Waveforms for the 2-bit MUX-based bidirectional barrel shifter in DCPAL style is shown in Fig. 5. Here  $a_1a_0=11$ , S=1, D=1 and all other control signals are *zero*, which implies a Shift Left Logical operation on data 11. The expected output is 10, i.e.,  $Y_1=1$ ,  $Y_0=0$  and  $Y_1=0$ ,  $Y_0=1$ .



Figure 5. 2-bit MUX-based barrel shifter output waveforms

## iv.

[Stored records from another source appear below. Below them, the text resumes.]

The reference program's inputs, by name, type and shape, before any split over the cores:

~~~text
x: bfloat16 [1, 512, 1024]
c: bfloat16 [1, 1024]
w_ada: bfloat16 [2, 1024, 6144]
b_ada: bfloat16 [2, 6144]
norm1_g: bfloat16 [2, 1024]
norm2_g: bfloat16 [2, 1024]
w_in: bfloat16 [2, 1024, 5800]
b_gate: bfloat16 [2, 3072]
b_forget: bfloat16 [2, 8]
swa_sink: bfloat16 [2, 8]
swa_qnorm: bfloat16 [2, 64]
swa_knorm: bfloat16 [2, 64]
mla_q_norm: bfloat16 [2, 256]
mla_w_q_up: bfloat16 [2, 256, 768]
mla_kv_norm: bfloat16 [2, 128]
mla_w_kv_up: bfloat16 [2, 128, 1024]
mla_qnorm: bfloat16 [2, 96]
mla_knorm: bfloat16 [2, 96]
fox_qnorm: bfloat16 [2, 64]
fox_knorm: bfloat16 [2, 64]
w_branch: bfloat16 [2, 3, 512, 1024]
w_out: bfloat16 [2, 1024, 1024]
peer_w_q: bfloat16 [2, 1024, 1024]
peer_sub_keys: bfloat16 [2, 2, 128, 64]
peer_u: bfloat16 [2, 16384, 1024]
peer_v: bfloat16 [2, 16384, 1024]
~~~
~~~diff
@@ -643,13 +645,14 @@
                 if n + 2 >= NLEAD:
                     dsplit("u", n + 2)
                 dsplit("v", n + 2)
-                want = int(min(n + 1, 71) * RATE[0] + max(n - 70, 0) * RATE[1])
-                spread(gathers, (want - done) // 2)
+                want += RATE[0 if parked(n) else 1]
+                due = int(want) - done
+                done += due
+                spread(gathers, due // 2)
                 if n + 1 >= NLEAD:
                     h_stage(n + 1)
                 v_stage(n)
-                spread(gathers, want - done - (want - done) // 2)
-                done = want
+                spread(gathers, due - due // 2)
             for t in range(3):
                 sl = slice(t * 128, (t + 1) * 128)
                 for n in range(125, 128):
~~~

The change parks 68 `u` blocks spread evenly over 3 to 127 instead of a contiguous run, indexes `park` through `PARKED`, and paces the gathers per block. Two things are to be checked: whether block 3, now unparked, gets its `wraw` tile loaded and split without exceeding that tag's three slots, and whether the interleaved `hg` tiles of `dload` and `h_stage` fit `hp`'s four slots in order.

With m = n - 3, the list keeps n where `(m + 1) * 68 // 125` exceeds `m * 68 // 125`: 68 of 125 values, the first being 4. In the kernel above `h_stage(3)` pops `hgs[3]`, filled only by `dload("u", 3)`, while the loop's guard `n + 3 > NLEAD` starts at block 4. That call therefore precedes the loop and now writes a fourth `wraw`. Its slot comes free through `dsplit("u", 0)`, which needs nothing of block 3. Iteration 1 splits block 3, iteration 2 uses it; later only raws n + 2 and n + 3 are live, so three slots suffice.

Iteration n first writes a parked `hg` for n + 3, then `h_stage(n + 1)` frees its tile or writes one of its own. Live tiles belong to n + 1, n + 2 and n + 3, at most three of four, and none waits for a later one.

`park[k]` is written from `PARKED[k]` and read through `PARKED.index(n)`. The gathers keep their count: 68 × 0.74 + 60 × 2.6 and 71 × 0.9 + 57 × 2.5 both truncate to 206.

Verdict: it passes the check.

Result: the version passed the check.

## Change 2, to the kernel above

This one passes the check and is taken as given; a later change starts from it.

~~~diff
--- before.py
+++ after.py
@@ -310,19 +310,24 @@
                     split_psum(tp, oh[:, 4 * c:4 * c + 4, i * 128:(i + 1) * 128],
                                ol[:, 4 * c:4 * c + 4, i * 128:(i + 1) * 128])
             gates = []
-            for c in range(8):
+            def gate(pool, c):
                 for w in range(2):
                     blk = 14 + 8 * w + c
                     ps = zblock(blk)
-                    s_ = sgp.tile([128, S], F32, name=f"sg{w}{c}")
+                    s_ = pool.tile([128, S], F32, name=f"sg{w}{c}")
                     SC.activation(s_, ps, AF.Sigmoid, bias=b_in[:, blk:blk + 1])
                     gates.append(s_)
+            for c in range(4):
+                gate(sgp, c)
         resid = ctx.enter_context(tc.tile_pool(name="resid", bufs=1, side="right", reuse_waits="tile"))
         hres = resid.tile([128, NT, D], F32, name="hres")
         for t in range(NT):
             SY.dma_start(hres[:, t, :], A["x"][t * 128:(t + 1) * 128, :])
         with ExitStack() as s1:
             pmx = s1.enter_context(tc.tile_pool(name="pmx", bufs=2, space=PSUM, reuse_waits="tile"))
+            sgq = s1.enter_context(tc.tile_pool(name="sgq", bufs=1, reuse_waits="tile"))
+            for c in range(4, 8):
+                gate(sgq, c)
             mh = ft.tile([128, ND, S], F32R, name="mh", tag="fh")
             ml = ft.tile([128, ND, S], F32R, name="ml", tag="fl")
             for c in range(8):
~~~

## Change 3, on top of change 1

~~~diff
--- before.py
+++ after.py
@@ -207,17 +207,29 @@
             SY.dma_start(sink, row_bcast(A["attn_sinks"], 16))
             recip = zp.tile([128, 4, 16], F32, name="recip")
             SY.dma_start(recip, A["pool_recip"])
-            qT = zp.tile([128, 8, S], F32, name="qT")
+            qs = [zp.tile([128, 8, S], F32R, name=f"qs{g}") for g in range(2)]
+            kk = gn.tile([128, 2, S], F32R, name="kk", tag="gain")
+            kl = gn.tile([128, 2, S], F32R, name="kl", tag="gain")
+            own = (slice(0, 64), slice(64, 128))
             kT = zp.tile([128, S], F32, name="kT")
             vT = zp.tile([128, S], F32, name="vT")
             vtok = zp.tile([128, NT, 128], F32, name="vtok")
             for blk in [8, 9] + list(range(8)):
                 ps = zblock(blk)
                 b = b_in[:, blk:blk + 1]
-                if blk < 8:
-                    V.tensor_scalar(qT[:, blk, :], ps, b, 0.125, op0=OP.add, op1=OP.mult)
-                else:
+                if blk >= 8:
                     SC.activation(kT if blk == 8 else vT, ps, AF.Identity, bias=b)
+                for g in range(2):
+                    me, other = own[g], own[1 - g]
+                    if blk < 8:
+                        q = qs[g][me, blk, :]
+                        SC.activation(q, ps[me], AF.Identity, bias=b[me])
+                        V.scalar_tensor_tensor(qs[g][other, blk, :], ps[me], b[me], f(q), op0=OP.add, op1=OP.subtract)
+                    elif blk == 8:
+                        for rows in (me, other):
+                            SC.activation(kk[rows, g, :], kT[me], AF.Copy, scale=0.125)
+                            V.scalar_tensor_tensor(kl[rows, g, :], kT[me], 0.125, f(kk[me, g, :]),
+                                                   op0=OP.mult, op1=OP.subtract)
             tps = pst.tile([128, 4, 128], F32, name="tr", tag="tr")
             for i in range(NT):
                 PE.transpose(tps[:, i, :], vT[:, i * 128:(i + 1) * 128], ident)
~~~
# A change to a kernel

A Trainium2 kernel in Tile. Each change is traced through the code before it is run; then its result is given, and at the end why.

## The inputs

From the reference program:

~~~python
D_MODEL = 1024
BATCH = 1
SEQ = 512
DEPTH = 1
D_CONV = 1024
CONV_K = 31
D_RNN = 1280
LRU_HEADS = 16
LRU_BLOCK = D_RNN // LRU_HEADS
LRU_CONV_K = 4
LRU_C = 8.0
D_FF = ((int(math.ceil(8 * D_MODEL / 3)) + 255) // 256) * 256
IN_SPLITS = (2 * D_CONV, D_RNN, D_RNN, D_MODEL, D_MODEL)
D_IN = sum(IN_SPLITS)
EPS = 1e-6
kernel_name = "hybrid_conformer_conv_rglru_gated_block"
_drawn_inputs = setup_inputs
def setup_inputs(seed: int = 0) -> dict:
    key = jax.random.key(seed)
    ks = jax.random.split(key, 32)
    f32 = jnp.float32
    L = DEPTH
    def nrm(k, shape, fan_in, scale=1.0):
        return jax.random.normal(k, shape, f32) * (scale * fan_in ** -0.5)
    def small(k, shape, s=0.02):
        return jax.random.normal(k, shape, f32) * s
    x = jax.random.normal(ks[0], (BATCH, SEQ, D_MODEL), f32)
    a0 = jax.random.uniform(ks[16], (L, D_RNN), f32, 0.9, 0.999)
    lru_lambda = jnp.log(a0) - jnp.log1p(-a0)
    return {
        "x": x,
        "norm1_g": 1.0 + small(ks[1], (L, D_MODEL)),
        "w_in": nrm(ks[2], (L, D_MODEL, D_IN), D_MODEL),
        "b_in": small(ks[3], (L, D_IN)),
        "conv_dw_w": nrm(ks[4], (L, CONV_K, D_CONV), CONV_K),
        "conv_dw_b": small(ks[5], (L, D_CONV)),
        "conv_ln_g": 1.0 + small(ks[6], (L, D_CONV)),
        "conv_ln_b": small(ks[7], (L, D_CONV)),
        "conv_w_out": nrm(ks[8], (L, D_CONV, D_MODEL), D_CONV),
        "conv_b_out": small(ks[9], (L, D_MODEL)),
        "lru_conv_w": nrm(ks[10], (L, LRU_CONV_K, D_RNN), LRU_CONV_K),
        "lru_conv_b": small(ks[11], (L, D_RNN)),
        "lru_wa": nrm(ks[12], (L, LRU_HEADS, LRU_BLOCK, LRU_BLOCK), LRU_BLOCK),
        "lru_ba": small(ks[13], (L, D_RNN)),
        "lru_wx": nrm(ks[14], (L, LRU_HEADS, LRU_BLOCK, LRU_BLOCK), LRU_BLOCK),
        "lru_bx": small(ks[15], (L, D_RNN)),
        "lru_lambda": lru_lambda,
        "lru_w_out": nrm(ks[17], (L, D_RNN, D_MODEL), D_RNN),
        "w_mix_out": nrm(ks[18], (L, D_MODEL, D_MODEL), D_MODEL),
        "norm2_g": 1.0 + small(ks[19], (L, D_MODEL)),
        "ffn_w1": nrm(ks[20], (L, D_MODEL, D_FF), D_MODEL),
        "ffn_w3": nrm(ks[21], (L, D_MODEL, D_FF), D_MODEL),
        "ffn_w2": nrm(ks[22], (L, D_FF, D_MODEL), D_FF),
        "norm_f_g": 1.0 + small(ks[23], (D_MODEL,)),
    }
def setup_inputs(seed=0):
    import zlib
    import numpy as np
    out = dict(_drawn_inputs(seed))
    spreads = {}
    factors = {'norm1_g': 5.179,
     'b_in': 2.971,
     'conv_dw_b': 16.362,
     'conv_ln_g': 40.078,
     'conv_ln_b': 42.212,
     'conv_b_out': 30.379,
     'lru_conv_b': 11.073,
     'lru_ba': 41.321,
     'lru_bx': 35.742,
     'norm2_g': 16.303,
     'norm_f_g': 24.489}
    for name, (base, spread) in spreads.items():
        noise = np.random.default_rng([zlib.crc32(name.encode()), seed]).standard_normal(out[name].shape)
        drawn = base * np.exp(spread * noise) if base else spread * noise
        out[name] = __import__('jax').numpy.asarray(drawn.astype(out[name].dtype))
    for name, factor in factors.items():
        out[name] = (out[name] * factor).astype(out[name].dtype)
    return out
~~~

Results and Comparison

The proposed design is implemented for the static CMOS logic style and the DCPAL style for 2-bit and 4-bit word lengths of barrel shifters. The static power dissipation incurred for both the circuits is measured and tabulated as shown in Table IV. The design is simulated for a maximum of 1GHz frequency. Reduction of supply voltage for the static CMOS circuits lead to reduced dynamic power consumption. However, the technology down-scaling also leads to lower threshold voltages and corresponding increase in power dissipation due to leakage currents, thus contributing for rising static power dissipation. The leakage current for the DCPAL circuits is less because of the use of the footer transistor, which reduces the leakage current due to the stacking effect it introduces.

It may also be noted that the tabulated readings pertain only to the static power dissipation comparisons. The dynamic power dissipation of the static CMOS design is expected to be much larger than the DCPAL counterpart, since the later has the capability to get the output nodal charge recovered by the power clock signals across the total cascade of circuits.

TABLE IV. STATIC POWER DISSIPATION COMPARISON

| Static CMOS Logic |         | DCPAL   |         |  |
|-------------------|---------|---------|---------|--|
| 2-bit             | 4-bit   | 2-bit   | 4-bit   |  |
| 0.514nW           | 1.608nW | 0.072nW | 0.500nW |  |

#### v. Conclusions

The novel barrel shifter circuit named *Bidirectional Barrel Shifter* is proposed in this paper. The design focuses on achieving lower power operation by using the DCPAL. The results show that the power consumed by the 2-bit and 4-bit bidirectional barrel shifter is reduced by 85% and 68% in comparison with the 2-bit and 4-bit bidirectional barrel shifter in static CMOS logic respectively, which indicates the benefit of the method over the conventional methods. The other digital design concerns like reduced latency, leakage, transistor count and improved frequency of operation can be achieved by the use of DCPAL style.

The capability to shift by more than one bit position in one cycle and to shift or rotate in either of the directions gives added flexibility for the circuit style, which can be included in the implementation of several algorithms.

#### References

- [1] Ramin Rafati, Sied Mehdi Fakhraie and Kenneth Carless Smith (2008). A 16-Bit Barrel-Shifter Implemented in Data-Driven Dynamic Logic(D3L), IEEE Transactions on Circuits and Systems, Vol.53, No. 10
- [2] Kanchana Bhaaskaran, V.S. and Raina, J.P. (2008). Differential cascade adiabatic logic structure for low power, Jl. of Low Power Electronics, Vol.4, No. 2, pp.178-191.
- [3] Ioannis Voyiatzis (2008). An ALU-based BIST scheme for wordorganized RAMs, IEEE Trans. on Computers, Vol.57, No. 5, pp.154-162
- [4] Matthew R. Pillmeier, Michael J. Schulte and E. George Walters (2002). Design alternatives for barrel shifters, Proceedings of SPIE: Advanced Signal Processing Algorithms, Architectures, and Implementations XII, Vol.4791, pp.436-447.
- [5] Prasad D Khandekar and Dr. Mrs. Shaila Subbaraman. Low Power 2:1 MUX for Barrel Shifter, International Conference on Emerging Trends in Engineering and Technology.